**Exercise material**
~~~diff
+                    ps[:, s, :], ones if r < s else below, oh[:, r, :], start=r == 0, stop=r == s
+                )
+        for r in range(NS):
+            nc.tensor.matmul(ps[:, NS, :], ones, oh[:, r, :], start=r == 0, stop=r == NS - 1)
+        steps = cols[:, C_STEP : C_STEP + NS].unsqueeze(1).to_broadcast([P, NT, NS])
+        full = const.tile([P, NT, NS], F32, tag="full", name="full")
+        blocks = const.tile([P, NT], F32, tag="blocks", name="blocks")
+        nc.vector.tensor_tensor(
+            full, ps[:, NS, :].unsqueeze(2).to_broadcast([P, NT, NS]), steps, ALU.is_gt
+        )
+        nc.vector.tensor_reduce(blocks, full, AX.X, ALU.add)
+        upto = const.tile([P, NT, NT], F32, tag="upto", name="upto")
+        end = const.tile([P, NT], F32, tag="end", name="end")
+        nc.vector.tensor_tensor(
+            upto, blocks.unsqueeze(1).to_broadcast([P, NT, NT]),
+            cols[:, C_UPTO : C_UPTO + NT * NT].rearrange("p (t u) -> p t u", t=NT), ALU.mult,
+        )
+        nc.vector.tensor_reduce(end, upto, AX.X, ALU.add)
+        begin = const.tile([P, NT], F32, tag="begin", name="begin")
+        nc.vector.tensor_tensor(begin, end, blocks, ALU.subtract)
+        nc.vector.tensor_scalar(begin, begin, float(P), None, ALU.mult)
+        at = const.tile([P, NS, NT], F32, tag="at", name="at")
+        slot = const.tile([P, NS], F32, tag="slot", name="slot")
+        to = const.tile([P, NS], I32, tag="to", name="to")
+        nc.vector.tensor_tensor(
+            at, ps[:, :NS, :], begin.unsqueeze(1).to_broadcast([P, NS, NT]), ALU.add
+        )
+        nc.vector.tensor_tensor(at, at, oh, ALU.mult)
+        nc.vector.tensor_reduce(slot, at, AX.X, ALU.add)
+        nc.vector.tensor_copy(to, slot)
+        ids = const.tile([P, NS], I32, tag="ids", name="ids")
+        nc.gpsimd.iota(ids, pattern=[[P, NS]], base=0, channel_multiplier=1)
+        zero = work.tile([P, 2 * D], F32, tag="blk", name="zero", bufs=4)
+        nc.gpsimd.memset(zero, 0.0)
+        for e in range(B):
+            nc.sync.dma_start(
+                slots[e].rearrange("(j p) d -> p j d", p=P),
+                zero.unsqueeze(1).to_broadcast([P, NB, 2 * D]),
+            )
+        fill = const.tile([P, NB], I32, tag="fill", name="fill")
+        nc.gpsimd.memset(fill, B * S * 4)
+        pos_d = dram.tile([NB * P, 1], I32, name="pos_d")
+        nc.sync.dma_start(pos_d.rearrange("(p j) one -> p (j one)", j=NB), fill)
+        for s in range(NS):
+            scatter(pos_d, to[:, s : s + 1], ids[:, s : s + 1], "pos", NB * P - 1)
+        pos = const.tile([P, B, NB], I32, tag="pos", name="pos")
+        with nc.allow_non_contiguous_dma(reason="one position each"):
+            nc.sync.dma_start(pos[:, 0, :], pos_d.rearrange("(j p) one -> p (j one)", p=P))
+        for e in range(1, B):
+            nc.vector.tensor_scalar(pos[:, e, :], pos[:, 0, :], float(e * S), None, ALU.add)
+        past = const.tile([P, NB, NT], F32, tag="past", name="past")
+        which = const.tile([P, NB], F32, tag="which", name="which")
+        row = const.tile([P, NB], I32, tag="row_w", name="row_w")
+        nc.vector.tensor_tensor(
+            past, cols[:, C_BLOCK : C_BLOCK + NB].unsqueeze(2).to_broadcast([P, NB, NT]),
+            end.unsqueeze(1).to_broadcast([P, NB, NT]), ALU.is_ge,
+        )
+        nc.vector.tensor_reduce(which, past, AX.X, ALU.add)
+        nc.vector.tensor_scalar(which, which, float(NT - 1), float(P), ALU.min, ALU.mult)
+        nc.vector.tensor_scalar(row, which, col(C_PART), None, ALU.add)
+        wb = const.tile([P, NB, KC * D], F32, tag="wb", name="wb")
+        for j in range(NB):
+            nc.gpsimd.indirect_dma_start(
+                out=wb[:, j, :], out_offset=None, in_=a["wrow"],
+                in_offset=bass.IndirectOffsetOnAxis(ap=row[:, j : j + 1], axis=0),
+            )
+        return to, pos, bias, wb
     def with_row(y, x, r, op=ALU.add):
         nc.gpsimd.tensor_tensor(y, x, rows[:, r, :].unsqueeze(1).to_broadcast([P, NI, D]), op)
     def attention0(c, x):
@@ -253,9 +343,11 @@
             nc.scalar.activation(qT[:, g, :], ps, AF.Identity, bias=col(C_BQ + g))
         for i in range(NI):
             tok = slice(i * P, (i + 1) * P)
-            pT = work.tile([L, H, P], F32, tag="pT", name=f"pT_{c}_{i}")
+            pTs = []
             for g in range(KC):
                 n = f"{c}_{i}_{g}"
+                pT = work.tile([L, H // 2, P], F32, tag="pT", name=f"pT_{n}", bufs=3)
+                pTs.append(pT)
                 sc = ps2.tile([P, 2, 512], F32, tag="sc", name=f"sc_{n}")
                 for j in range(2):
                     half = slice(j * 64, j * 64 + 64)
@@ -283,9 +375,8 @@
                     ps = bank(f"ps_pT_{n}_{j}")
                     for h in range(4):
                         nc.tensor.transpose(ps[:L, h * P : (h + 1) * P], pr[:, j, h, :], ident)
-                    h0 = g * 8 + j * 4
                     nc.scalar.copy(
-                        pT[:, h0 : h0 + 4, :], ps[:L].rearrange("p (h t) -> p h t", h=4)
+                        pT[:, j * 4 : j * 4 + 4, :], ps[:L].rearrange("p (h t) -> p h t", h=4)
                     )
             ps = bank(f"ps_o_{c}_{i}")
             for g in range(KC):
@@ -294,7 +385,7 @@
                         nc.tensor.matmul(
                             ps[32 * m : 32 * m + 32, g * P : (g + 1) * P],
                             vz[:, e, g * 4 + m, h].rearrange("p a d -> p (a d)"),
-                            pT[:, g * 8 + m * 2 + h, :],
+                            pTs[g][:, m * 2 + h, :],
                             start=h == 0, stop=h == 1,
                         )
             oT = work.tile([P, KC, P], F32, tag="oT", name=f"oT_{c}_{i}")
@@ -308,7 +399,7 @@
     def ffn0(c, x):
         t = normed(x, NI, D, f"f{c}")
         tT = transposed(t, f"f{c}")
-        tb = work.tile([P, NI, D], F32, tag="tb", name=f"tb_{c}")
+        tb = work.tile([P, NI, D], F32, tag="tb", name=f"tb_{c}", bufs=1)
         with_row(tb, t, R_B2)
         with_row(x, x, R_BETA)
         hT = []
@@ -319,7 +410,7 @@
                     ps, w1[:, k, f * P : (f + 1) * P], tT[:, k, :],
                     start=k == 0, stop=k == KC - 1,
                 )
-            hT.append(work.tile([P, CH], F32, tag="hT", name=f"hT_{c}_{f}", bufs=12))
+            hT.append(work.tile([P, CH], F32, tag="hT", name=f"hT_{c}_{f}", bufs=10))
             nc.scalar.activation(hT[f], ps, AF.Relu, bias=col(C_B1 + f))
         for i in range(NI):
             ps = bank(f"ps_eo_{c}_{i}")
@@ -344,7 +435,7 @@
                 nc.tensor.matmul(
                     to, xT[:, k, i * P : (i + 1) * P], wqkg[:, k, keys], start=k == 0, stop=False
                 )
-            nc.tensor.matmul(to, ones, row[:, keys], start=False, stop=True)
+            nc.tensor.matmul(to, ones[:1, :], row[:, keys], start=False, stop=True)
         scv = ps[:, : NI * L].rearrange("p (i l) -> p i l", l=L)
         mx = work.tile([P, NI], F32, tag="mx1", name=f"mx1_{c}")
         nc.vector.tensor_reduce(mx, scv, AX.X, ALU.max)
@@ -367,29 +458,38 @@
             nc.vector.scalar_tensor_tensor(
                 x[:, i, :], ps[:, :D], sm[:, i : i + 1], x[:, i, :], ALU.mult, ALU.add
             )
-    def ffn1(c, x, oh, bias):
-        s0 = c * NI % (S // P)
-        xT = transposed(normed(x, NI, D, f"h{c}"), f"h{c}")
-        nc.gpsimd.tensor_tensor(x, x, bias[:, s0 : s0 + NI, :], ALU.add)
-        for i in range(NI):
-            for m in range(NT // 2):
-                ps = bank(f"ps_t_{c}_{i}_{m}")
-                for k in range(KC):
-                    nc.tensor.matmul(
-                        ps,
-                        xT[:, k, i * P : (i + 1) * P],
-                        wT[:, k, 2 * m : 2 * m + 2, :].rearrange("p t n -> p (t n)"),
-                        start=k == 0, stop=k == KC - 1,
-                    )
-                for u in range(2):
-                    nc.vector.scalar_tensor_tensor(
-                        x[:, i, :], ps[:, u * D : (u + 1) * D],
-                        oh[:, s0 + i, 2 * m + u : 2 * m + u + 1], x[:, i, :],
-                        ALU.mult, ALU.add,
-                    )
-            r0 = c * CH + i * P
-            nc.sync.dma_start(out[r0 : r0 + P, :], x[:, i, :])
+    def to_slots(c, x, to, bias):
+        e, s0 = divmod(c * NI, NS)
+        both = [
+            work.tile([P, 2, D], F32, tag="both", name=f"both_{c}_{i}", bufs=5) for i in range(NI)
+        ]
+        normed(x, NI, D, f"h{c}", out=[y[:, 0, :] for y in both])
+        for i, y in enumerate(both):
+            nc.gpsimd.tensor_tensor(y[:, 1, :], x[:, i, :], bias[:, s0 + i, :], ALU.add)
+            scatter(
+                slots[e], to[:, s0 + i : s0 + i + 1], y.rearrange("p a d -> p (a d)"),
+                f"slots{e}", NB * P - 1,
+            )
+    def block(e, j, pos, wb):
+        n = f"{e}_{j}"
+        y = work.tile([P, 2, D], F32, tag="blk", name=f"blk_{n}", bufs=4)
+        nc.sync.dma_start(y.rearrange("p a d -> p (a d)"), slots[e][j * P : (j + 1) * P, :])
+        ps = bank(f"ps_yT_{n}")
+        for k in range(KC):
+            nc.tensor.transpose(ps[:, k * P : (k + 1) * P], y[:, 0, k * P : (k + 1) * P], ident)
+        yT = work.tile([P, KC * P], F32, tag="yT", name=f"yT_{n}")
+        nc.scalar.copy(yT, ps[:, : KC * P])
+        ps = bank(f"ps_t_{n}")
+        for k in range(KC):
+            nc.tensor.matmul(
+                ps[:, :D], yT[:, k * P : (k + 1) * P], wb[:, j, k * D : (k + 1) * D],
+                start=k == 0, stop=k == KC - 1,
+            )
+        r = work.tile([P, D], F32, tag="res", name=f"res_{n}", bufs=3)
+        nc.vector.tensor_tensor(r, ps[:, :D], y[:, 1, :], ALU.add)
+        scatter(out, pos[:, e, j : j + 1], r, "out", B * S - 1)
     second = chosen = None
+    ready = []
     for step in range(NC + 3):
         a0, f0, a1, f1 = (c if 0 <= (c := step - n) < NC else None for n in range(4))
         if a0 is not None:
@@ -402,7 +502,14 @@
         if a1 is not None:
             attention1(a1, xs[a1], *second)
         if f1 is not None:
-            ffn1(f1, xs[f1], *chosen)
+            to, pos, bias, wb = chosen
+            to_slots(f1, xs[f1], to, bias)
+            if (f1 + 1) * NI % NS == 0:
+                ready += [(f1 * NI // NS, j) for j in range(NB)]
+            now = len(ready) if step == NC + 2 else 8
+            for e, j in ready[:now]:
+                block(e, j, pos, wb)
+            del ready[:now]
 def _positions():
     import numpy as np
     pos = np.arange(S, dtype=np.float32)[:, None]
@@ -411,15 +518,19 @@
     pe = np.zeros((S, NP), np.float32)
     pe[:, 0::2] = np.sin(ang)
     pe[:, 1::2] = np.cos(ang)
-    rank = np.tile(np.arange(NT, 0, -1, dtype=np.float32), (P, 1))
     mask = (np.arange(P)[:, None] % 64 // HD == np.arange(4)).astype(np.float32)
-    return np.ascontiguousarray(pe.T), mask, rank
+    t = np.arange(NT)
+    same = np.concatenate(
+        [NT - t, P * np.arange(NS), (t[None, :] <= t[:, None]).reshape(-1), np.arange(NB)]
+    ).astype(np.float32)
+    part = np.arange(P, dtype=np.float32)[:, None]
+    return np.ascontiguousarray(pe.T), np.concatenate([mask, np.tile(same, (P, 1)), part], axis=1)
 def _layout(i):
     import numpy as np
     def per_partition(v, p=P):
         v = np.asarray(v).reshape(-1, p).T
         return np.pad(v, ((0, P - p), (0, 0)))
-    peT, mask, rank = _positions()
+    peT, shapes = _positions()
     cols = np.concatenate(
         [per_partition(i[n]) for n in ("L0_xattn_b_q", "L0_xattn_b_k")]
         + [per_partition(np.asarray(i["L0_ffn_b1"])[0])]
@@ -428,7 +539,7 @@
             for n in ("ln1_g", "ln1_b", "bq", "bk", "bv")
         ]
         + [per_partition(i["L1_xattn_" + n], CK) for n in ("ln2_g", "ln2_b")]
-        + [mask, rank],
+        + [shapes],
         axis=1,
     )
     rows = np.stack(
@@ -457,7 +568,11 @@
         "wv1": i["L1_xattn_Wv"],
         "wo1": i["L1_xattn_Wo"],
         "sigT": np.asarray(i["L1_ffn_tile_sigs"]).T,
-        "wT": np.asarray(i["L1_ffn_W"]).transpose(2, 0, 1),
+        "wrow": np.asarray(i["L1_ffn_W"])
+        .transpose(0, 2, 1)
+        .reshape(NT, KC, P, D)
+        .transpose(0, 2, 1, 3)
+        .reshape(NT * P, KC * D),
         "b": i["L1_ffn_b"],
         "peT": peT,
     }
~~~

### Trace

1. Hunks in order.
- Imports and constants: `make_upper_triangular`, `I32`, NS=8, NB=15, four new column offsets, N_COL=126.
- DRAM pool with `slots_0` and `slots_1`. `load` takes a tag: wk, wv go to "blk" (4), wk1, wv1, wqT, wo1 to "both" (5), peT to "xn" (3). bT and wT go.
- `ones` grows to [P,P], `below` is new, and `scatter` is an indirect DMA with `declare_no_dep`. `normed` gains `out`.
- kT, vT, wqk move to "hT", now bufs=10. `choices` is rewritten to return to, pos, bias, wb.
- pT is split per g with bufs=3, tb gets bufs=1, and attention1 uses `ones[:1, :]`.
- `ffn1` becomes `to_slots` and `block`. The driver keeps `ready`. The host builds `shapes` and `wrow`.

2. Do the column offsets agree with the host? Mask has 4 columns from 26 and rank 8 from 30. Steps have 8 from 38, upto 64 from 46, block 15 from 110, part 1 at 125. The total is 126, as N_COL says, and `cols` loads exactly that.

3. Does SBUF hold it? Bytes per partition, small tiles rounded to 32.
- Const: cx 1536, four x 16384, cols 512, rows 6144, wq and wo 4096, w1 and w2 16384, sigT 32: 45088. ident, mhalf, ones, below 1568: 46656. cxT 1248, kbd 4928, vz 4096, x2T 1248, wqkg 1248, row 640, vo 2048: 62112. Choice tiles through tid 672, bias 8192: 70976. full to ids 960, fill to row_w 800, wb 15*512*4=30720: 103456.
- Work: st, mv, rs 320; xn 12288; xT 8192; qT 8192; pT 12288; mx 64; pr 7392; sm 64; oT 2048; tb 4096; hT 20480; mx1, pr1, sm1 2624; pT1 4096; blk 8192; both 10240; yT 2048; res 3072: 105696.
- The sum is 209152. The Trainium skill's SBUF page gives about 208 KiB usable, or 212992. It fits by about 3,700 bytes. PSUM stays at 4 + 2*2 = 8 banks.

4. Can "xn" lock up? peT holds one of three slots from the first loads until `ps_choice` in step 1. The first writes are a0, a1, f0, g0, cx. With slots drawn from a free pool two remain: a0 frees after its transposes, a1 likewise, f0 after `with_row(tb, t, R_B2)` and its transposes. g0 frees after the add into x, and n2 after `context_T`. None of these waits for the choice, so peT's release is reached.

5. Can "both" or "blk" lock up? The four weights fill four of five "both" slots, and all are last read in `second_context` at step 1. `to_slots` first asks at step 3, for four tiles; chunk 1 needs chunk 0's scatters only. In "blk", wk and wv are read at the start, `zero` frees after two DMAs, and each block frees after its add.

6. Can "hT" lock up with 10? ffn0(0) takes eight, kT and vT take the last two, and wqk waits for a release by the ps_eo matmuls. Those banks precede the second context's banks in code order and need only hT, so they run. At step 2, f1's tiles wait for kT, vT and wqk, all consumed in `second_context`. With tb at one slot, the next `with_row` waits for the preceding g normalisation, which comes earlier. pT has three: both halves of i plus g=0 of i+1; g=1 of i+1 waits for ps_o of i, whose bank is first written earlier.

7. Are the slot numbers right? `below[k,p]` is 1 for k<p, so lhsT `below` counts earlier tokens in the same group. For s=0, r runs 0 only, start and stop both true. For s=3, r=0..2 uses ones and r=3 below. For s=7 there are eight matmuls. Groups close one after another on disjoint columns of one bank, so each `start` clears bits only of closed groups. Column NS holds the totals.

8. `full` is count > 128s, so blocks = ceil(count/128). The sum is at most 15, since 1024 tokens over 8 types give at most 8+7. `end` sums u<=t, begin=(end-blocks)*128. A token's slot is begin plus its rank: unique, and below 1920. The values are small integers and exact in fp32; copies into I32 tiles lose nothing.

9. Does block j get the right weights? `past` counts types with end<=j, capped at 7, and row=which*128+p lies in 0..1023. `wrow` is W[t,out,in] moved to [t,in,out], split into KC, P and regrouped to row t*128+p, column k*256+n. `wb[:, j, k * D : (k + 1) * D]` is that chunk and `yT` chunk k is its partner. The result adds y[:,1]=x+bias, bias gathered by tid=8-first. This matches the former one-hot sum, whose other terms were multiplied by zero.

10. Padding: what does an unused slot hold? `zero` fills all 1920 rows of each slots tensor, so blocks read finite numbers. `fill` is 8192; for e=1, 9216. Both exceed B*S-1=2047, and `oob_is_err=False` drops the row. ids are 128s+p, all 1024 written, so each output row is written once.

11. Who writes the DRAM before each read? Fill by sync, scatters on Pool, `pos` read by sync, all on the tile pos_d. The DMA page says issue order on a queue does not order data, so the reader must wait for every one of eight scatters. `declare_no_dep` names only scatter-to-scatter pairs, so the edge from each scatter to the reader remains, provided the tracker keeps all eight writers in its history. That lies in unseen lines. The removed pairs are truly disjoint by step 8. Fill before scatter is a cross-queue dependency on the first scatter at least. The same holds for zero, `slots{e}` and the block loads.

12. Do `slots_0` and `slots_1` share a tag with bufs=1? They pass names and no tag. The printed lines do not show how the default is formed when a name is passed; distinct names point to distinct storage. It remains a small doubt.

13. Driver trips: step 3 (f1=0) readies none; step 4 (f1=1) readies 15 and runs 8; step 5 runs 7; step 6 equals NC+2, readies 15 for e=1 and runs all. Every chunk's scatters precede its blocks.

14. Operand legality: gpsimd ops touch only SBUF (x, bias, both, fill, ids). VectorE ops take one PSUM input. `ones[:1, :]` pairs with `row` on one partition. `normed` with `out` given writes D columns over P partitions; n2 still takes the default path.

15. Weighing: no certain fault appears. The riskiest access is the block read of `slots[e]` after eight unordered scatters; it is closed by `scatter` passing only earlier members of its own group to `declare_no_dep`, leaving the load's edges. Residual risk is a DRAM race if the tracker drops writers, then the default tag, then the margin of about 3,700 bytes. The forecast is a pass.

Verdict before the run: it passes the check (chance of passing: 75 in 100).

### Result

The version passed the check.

**Instructions for the task**
Copy exactly, and only, the lines from the one containing "Verdict before the" through the last line of the listing.

**Solution to the exercise**
Verdict before the run: it passes the check (chance of passing: 75 in 100).

### Result

The version passed the check.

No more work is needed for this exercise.